▸ **Task to complete**: Repeat the entries that appear below, exactly and in full.

▸ **Record excerpts**:

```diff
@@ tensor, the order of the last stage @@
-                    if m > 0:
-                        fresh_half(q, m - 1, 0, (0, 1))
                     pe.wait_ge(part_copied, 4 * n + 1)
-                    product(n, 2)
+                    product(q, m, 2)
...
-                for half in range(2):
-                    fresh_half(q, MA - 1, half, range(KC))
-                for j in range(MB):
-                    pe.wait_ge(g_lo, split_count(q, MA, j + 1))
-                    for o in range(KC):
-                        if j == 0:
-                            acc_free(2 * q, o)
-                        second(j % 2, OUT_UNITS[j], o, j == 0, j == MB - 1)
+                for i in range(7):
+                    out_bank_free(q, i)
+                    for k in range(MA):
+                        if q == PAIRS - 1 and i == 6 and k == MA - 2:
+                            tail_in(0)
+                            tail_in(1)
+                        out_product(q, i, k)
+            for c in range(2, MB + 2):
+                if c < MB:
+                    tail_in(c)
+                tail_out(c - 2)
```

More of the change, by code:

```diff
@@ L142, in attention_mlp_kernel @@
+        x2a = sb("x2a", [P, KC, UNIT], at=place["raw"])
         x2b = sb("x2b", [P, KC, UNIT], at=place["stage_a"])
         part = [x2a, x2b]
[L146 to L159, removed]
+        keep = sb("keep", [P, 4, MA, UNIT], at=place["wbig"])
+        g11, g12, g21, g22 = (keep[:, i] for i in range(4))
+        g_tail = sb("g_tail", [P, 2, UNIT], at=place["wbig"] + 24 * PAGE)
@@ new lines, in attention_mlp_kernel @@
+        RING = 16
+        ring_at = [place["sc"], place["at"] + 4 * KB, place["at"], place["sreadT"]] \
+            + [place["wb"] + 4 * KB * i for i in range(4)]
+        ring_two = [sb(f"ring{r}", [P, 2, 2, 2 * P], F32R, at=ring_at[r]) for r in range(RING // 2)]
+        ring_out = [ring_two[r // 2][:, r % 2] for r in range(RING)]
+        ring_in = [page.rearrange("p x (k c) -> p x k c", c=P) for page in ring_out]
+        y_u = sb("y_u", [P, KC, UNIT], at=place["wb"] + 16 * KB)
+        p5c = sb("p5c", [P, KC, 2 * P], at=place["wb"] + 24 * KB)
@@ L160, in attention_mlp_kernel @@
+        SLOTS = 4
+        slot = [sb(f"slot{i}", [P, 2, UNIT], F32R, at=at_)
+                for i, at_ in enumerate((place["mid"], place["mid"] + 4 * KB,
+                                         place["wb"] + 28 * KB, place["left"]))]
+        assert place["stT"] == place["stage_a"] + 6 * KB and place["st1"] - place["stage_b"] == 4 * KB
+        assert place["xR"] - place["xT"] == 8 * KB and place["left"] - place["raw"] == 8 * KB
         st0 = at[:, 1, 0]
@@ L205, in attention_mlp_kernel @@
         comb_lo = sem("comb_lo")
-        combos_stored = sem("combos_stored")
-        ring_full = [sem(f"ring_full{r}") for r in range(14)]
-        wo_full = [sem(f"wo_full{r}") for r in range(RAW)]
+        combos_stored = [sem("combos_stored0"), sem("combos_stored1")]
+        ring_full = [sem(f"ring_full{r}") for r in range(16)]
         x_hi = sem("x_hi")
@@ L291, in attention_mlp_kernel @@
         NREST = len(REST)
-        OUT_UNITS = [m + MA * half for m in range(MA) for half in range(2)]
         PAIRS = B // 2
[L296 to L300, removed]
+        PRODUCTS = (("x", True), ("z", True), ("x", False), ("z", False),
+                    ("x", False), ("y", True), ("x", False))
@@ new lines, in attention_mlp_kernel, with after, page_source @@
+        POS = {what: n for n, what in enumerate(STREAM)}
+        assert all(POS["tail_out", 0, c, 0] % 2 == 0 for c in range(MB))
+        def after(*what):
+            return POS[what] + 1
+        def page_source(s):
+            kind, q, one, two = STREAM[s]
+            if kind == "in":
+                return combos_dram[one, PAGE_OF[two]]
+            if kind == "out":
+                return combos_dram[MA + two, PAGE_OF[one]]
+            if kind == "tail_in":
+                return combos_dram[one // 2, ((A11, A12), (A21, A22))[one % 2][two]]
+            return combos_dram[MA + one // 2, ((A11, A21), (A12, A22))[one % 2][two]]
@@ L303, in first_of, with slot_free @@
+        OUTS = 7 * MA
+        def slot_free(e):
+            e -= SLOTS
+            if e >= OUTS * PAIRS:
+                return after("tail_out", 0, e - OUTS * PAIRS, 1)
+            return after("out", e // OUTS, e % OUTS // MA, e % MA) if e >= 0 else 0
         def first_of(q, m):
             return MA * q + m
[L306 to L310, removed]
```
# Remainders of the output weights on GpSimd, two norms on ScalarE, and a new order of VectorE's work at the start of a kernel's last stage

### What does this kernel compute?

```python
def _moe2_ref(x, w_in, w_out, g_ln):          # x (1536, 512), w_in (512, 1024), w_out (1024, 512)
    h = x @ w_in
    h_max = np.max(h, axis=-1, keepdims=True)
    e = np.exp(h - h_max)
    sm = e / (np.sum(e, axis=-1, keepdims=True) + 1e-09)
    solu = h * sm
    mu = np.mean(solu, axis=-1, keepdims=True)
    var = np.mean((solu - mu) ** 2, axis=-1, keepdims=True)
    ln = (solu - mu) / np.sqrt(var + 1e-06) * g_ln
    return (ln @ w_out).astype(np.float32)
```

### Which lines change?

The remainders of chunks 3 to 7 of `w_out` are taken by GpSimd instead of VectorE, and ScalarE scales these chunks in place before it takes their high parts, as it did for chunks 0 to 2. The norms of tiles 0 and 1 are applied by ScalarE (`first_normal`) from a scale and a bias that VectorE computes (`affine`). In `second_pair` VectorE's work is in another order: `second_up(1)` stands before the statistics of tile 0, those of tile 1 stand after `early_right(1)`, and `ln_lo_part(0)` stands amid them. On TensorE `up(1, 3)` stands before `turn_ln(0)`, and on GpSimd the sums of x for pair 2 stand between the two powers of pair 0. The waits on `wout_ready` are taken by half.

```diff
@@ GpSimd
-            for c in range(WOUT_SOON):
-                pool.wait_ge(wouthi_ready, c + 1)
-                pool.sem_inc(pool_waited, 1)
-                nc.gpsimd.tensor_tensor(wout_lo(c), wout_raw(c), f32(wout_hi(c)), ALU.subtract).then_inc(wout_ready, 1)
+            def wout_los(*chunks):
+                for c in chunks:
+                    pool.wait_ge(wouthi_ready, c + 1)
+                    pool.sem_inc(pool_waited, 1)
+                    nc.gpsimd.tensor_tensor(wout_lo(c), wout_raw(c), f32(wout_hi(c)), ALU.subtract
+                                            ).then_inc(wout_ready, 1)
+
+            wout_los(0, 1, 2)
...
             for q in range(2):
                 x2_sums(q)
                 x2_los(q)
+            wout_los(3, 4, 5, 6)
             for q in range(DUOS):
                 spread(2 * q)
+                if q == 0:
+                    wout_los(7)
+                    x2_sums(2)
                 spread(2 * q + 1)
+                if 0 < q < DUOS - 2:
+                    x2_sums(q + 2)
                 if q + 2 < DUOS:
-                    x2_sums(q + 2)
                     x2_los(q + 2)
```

▸ **Finished exercise**:
```diff
@@ tensor, the order of the last stage @@
-                    if m > 0:
-                        fresh_half(q, m - 1, 0, (0, 1))
                     pe.wait_ge(part_copied, 4 * n + 1)
-                    product(n, 2)
+                    product(q, m, 2)
...
-                for half in range(2):
-                    fresh_half(q, MA - 1, half, range(KC))
-                for j in range(MB):
-                    pe.wait_ge(g_lo, split_count(q, MA, j + 1))
-                    for o in range(KC):
-                        if j == 0:
-                            acc_free(2 * q, o)
-                        second(j % 2, OUT_UNITS[j], o, j == 0, j == MB - 1)
+                for i in range(7):
+                    out_bank_free(q, i)
+                    for k in range(MA):
+                        if q == PAIRS - 1 and i == 6 and k == MA - 2:
+                            tail_in(0)
+                            tail_in(1)
+                        out_product(q, i, k)
+            for c in range(2, MB + 2):
+                if c < MB:
+                    tail_in(c)
+                tail_out(c - 2)
```

More of the change, by code:

```diff
@@ L142, in attention_mlp_kernel @@
+        x2a = sb("x2a", [P, KC, UNIT], at=place["raw"])
         x2b = sb("x2b", [P, KC, UNIT], at=place["stage_a"])
         part = [x2a, x2b]
[L146 to L159, removed]
+        keep = sb("keep", [P, 4, MA, UNIT], at=place["wbig"])
+        g11, g12, g21, g22 = (keep[:, i] for i in range(4))
+        g_tail = sb("g_tail", [P, 2, UNIT], at=place["wbig"] + 24 * PAGE)
@@ new lines, in attention_mlp_kernel @@
+        RING = 16
+        ring_at = [place["sc"], place["at"] + 4 * KB, place["at"], place["sreadT"]] \
+            + [place["wb"] + 4 * KB * i for i in range(4)]
+        ring_two = [sb(f"ring{r}", [P, 2, 2, 2 * P], F32R, at=ring_at[r]) for r in range(RING // 2)]
+        ring_out = [ring_two[r // 2][:, r % 2] for r in range(RING)]
+        ring_in = [page.rearrange("p x (k c) -> p x k c", c=P) for page in ring_out]
+        y_u = sb("y_u", [P, KC, UNIT], at=place["wb"] + 16 * KB)
+        p5c = sb("p5c", [P, KC, 2 * P], at=place["wb"] + 24 * KB)
@@ L160, in attention_mlp_kernel @@
+        SLOTS = 4
+        slot = [sb(f"slot{i}", [P, 2, UNIT], F32R, at=at_)
+                for i, at_ in enumerate((place["mid"], place["mid"] + 4 * KB,
+                                         place["wb"] + 28 * KB, place["left"]))]
+        assert place["stT"] == place["stage_a"] + 6 * KB and place["st1"] - place["stage_b"] == 4 * KB
+        assert place["xR"] - place["xT"] == 8 * KB and place["left"] - place["raw"] == 8 * KB
         st0 = at[:, 1, 0]
@@ L205, in attention_mlp_kernel @@
         comb_lo = sem("comb_lo")
-        combos_stored = sem("combos_stored")
-        ring_full = [sem(f"ring_full{r}") for r in range(14)]
-        wo_full = [sem(f"wo_full{r}") for r in range(RAW)]
+        combos_stored = [sem("combos_stored0"), sem("combos_stored1")]
+        ring_full = [sem(f"ring_full{r}") for r in range(16)]
         x_hi = sem("x_hi")
@@ L291, in attention_mlp_kernel @@
         NREST = len(REST)
-        OUT_UNITS = [m + MA * half for m in range(MA) for half in range(2)]
         PAIRS = B // 2
[L296 to L300, removed]
+        PRODUCTS = (("x", True), ("z", True), ("x", False), ("z", False),
+                    ("x", False), ("y", True), ("x", False))
@@ new lines, in attention_mlp_kernel, with after, page_source @@
+        POS = {what: n for n, what in enumerate(STREAM)}
+        assert all(POS["tail_out", 0, c, 0] % 2 == 0 for c in range(MB))
+        def after(*what):
+            return POS[what] + 1
+        def page_source(s):
+            kind, q, one, two = STREAM[s]
+            if kind == "in":
+                return combos_dram[one, PAGE_OF[two]]
+            if kind == "out":
+                return combos_dram[MA + two, PAGE_OF[one]]
+            if kind == "tail_in":
+                return combos_dram[one // 2, ((A11, A12), (A21, A22))[one % 2][two]]
+            return combos_dram[MA + one // 2, ((A11, A21), (A12, A22))[one % 2][two]]
@@ L303, in first_of, with slot_free @@
+        OUTS = 7 * MA
+        def slot_free(e):
+            e -= SLOTS
+            if e >= OUTS * PAIRS:
+                return after("tail_out", 0, e - OUTS * PAIRS, 1)
+            return after("out", e // OUTS, e % OUTS // MA, e % MA) if e >= 0 else 0
         def first_of(q, m):
             return MA * q + m
[L306 to L310, removed]
```
# Remainders of the output weights on GpSimd, two norms on ScalarE, and a new order of VectorE's work at the start of a kernel's last stage

### What does this kernel compute?

```python
def _moe2_ref(x, w_in, w_out, g_ln):          # x (1536, 512), w_in (512, 1024), w_out (1024, 512)
    h = x @ w_in
    h_max = np.max(h, axis=-1, keepdims=True)
    e = np.exp(h - h_max)
    sm = e / (np.sum(e, axis=-1, keepdims=True) + 1e-09)
    solu = h * sm
    mu = np.mean(solu, axis=-1, keepdims=True)
    var = np.mean((solu - mu) ** 2, axis=-1, keepdims=True)
    ln = (solu - mu) / np.sqrt(var + 1e-06) * g_ln
    return (ln @ w_out).astype(np.float32)
```

### Which lines change?

The remainders of chunks 3 to 7 of `w_out` are taken by GpSimd instead of VectorE, and ScalarE scales these chunks in place before it takes their high parts, as it did for chunks 0 to 2. The norms of tiles 0 and 1 are applied by ScalarE (`first_normal`) from a scale and a bias that VectorE computes (`affine`). In `second_pair` VectorE's work is in another order: `second_up(1)` stands before the statistics of tile 0, those of tile 1 stand after `early_right(1)`, and `ln_lo_part(0)` stands amid them. On TensorE `up(1, 3)` stands before `turn_ln(0)`, and on GpSimd the sums of x for pair 2 stand between the two powers of pair 0. The waits on `wout_ready` are taken by half.

```diff
@@ GpSimd
-            for c in range(WOUT_SOON):
-                pool.wait_ge(wouthi_ready, c + 1)
-                pool.sem_inc(pool_waited, 1)
-                nc.gpsimd.tensor_tensor(wout_lo(c), wout_raw(c), f32(wout_hi(c)), ALU.subtract).then_inc(wout_ready, 1)
+            def wout_los(*chunks):
+                for c in chunks:
+                    pool.wait_ge(wouthi_ready, c + 1)
+                    pool.sem_inc(pool_waited, 1)
+                    nc.gpsimd.tensor_tensor(wout_lo(c), wout_raw(c), f32(wout_hi(c)), ALU.subtract
+                                            ).then_inc(wout_ready, 1)
+
+            wout_los(0, 1, 2)
...
             for q in range(2):
                 x2_sums(q)
                 x2_los(q)
+            wout_los(3, 4, 5, 6)
             for q in range(DUOS):
                 spread(2 * q)
+                if q == 0:
+                    wout_los(7)
+                    x2_sums(2)
                 spread(2 * q + 1)
+                if 0 < q < DUOS - 2:
+                    x2_sums(q + 2)
                 if q + 2 < DUOS:
-                    x2_sums(q + 2)
                     x2_los(q + 2)
```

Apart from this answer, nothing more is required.